Da sempre, i Fratelli Severini sono l’anima dei Gang e con passione e costanza hanno resistito all’avvicendarsi dei compagni di viaggio e a mille altre intemperie. Cosa succederebbe se uno di voi due decidesse di mollare? È un argomento che avete mai affrontato, magari in seguito a qualche momento di particolare difficoltà o sconforto che in quarant’anni ci sarà senz’altro stato?

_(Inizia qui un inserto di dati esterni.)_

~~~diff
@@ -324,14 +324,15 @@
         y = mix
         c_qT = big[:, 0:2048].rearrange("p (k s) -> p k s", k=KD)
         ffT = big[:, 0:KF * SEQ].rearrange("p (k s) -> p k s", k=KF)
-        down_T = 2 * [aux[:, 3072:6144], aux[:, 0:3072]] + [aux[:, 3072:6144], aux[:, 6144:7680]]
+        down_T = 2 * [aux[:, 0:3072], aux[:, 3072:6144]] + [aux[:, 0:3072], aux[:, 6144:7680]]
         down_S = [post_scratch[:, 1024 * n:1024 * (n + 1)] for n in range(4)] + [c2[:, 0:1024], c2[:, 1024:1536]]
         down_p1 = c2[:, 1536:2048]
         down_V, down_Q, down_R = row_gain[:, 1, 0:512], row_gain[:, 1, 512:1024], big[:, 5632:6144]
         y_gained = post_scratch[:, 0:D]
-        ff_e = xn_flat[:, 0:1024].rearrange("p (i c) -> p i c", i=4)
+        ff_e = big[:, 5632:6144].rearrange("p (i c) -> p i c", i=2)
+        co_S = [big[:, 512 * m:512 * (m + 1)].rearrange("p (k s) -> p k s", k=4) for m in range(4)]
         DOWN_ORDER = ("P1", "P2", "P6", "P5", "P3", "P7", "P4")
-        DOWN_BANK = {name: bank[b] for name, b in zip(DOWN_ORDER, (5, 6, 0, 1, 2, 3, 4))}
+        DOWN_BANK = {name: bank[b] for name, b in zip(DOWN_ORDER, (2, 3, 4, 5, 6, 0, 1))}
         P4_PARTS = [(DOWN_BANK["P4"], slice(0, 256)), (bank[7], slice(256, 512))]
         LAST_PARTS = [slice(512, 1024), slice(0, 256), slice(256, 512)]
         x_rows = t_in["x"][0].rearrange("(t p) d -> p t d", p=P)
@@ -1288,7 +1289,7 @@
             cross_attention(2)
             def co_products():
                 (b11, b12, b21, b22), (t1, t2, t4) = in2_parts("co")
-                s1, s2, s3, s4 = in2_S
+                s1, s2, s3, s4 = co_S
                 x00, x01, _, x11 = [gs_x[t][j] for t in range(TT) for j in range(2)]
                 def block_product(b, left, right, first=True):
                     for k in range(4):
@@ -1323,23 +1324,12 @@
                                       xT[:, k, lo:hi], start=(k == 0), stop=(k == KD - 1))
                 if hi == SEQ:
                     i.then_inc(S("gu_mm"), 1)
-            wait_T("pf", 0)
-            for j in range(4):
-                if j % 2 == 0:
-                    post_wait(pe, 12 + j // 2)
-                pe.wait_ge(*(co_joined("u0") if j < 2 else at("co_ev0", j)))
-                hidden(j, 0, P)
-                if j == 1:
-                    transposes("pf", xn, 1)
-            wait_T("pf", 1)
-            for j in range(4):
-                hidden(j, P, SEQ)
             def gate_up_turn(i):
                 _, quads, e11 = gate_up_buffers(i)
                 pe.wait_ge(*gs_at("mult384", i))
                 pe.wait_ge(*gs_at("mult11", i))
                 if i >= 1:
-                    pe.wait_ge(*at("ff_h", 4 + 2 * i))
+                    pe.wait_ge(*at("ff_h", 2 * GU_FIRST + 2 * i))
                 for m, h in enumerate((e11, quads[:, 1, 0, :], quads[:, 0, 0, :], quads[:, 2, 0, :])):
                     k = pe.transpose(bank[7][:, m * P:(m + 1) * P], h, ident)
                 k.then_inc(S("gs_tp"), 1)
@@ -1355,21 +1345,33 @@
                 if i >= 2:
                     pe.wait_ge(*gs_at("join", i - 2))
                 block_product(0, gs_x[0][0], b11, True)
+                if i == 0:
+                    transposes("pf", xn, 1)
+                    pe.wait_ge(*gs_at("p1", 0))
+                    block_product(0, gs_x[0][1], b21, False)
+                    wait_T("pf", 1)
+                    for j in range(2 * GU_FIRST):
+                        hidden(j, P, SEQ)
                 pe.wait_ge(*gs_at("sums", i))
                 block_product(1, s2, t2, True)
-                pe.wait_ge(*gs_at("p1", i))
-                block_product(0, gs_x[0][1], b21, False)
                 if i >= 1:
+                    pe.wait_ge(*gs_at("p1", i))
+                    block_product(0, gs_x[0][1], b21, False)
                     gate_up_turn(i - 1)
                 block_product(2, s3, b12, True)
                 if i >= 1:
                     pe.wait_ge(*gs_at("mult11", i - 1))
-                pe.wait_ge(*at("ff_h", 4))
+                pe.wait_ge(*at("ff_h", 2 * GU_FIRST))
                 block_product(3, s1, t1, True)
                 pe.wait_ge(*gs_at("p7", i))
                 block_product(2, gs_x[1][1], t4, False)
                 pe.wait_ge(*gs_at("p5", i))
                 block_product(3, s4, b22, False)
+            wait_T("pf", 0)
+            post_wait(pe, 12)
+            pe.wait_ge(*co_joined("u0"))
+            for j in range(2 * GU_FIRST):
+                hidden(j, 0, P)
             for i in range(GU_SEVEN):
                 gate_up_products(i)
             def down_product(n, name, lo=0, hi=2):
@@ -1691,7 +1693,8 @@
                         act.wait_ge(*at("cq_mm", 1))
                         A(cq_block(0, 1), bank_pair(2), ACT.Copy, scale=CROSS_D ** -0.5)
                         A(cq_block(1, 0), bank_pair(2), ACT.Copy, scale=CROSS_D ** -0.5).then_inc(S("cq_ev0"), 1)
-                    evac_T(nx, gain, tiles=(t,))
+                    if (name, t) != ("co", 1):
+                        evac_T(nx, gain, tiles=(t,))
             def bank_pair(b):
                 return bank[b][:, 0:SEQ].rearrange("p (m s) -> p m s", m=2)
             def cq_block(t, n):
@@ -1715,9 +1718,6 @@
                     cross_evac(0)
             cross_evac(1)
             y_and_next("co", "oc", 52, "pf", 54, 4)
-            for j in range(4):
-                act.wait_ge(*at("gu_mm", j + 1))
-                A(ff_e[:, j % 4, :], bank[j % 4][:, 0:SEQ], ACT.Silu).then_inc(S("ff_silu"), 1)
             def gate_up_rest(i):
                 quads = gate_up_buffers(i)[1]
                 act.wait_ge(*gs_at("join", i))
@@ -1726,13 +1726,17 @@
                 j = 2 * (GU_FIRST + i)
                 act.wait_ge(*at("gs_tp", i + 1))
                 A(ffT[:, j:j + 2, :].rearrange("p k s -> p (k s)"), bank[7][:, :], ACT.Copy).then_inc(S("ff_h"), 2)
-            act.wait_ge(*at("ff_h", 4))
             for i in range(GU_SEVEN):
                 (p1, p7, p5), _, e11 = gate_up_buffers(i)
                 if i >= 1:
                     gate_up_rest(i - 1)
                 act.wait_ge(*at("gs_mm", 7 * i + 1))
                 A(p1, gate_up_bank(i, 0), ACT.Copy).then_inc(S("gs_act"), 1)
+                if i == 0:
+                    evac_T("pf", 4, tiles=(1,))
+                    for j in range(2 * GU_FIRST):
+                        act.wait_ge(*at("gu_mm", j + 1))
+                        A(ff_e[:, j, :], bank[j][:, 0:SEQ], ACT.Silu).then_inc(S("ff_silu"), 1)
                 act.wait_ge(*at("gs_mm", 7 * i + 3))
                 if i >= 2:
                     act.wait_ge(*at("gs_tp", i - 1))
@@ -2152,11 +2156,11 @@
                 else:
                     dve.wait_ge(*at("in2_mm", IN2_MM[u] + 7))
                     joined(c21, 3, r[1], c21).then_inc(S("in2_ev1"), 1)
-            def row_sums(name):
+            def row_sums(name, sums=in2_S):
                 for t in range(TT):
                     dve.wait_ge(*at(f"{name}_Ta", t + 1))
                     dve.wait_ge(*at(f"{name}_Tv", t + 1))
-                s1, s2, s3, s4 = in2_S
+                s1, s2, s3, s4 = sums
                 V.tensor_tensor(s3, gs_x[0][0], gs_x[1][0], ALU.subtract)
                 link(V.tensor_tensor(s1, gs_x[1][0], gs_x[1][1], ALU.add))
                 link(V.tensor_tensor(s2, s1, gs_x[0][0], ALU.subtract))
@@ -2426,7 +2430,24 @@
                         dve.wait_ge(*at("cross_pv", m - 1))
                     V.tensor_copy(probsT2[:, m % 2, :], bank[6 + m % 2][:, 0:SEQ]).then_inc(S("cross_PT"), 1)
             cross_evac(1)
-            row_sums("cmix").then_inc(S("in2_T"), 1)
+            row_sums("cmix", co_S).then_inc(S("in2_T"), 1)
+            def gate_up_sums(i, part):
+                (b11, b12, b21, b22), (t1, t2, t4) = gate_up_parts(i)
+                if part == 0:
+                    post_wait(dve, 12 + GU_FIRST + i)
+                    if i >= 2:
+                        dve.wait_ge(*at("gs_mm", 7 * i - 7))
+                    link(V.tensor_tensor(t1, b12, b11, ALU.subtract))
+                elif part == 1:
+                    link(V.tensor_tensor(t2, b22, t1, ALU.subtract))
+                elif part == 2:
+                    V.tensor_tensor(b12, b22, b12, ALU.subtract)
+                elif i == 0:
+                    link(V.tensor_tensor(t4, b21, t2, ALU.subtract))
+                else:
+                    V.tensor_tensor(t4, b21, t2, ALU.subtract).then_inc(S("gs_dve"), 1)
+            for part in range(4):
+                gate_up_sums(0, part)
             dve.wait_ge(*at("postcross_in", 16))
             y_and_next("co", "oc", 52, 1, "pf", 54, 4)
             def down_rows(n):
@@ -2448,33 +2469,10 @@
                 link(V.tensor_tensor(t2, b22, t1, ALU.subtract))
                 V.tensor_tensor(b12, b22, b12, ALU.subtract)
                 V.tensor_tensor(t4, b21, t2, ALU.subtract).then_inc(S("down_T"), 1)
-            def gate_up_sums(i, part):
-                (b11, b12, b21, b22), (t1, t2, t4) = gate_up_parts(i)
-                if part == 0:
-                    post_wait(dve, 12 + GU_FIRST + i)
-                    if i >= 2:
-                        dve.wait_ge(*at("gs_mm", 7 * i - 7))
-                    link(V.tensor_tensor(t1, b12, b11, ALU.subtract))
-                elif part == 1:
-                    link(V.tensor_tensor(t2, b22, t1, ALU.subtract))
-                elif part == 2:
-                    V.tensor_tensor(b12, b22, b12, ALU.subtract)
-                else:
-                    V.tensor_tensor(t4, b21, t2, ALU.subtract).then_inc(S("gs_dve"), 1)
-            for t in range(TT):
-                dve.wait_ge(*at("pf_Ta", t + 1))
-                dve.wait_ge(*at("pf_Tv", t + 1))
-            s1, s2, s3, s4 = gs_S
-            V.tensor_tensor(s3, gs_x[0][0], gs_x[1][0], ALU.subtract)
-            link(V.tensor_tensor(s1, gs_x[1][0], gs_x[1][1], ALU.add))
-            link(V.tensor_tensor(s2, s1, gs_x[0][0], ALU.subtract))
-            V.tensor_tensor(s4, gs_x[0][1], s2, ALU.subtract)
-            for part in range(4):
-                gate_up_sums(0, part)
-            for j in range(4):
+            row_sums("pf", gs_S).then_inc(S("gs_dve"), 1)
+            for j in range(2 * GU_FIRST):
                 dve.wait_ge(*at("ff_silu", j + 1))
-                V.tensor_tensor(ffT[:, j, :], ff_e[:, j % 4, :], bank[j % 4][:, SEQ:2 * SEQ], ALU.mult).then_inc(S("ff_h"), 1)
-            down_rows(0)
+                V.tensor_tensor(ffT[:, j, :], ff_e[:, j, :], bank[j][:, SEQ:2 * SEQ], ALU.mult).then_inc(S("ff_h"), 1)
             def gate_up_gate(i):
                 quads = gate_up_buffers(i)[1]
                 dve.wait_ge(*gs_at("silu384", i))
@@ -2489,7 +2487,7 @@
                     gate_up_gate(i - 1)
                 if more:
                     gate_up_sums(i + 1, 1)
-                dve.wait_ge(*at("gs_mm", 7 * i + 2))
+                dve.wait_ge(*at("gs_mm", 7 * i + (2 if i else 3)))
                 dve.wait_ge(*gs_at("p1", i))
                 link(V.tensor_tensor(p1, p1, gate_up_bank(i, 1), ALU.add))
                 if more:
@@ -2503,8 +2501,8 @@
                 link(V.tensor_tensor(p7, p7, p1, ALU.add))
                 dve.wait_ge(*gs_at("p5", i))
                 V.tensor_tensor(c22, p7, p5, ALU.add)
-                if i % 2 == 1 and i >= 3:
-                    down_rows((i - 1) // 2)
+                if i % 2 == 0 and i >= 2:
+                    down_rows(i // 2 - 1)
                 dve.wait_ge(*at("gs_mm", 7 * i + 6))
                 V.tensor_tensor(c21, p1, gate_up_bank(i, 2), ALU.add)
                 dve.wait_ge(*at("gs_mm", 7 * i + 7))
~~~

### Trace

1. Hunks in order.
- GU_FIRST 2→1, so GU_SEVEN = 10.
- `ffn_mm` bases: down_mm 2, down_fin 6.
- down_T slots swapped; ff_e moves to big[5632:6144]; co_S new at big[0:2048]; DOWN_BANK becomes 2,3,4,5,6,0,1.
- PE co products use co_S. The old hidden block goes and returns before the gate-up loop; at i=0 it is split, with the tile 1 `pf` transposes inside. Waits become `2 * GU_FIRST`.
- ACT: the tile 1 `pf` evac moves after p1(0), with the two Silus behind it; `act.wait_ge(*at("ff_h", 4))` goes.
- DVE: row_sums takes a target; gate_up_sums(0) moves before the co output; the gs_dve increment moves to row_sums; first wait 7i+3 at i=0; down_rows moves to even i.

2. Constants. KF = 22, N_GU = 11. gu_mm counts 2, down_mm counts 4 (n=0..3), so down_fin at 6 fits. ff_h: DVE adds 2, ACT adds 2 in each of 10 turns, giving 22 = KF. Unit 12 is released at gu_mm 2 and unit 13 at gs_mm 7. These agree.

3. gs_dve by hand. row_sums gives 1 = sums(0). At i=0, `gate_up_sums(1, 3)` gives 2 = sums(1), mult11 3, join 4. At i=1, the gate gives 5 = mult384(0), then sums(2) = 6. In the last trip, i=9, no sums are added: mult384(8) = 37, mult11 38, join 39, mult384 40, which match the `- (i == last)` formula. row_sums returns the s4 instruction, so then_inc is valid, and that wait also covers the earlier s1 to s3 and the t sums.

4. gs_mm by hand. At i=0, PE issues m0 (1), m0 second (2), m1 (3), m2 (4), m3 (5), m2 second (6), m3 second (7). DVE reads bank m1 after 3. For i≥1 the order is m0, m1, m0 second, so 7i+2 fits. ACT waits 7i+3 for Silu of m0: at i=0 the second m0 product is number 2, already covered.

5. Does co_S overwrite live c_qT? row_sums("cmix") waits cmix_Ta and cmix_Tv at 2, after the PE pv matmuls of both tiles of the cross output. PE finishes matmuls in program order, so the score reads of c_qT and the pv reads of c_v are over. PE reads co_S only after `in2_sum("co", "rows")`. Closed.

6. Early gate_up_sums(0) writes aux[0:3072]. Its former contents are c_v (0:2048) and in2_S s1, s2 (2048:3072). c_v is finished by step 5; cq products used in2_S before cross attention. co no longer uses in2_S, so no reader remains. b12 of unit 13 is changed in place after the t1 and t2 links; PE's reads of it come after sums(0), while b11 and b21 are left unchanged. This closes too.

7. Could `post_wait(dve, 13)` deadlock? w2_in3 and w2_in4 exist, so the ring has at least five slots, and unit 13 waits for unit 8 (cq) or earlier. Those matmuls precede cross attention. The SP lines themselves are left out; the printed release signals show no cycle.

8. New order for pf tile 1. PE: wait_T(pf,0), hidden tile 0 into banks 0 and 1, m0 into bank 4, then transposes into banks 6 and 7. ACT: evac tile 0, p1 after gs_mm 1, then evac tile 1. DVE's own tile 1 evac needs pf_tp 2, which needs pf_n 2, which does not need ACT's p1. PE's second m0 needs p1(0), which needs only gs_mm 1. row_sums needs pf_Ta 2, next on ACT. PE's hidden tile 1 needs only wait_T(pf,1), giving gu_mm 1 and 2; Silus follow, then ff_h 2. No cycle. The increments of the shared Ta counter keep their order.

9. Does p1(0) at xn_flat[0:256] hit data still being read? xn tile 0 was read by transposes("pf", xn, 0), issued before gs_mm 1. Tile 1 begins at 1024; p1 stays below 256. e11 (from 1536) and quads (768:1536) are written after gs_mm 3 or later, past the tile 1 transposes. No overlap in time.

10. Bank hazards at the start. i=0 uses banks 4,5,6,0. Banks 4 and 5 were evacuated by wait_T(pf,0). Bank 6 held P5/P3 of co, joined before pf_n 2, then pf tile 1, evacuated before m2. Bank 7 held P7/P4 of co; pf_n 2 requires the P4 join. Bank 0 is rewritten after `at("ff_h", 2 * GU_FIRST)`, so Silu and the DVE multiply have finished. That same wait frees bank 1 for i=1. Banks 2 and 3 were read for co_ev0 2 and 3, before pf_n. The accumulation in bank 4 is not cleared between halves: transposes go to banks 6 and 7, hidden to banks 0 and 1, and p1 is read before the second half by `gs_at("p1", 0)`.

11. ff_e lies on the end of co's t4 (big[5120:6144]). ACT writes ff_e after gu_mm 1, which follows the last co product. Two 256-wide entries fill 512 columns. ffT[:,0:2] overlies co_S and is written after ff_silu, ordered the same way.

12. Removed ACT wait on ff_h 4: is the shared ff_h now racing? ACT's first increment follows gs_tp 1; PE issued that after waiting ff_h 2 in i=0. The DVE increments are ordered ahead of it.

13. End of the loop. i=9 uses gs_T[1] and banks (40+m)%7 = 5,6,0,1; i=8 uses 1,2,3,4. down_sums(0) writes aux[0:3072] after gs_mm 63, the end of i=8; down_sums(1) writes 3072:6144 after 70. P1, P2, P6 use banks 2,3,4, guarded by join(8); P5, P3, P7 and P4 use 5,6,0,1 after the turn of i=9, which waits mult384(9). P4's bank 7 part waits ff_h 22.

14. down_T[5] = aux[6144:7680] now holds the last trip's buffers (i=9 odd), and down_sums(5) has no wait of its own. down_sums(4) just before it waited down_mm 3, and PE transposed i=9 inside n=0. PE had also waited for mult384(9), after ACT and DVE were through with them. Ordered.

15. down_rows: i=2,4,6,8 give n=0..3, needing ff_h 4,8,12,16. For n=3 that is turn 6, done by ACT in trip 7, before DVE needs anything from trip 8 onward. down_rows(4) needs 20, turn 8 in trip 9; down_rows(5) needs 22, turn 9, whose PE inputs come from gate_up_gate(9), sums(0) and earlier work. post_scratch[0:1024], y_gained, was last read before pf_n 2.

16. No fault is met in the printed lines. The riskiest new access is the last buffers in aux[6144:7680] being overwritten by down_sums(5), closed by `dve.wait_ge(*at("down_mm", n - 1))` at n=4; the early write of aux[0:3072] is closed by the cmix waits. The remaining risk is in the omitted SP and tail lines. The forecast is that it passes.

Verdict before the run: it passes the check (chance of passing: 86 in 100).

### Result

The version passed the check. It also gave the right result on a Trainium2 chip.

Ti confesso che momenti di sconforto non ci sono stati, ci sono state mille difficoltà, milioni di ostacoli da superare, ma come due ciclisti in salita ci siamo dati il cambio, a volte ha “tirato uno a volte l’altro... Il nostro è uno spazio di “lavoromolto ampio, non facciamo soltanto i dischi o i concerti ma siamo presenti in molti altri progetti collaterali... non ci diamo fastidio e non abbiamo fra di noi dei problemi di ego insuperabili, c’è affetto ma anche rispetto. Siamo fratelli ma anche molto diversi l’uno dall’altro quindi la diversità è sempre fonte di confronto e crescita. Siamo comunisti per “educazione sentimentale più che per ideologia, quindi non credo, almeno per ora, che qualcuno di noi due voglia percorrere altre strade con una carovana diversa da quella dei Gang, poi come dice il profeta “il futuro non è scritto” quindi lascio al futuro questa pagina bianca ancora da scrivere...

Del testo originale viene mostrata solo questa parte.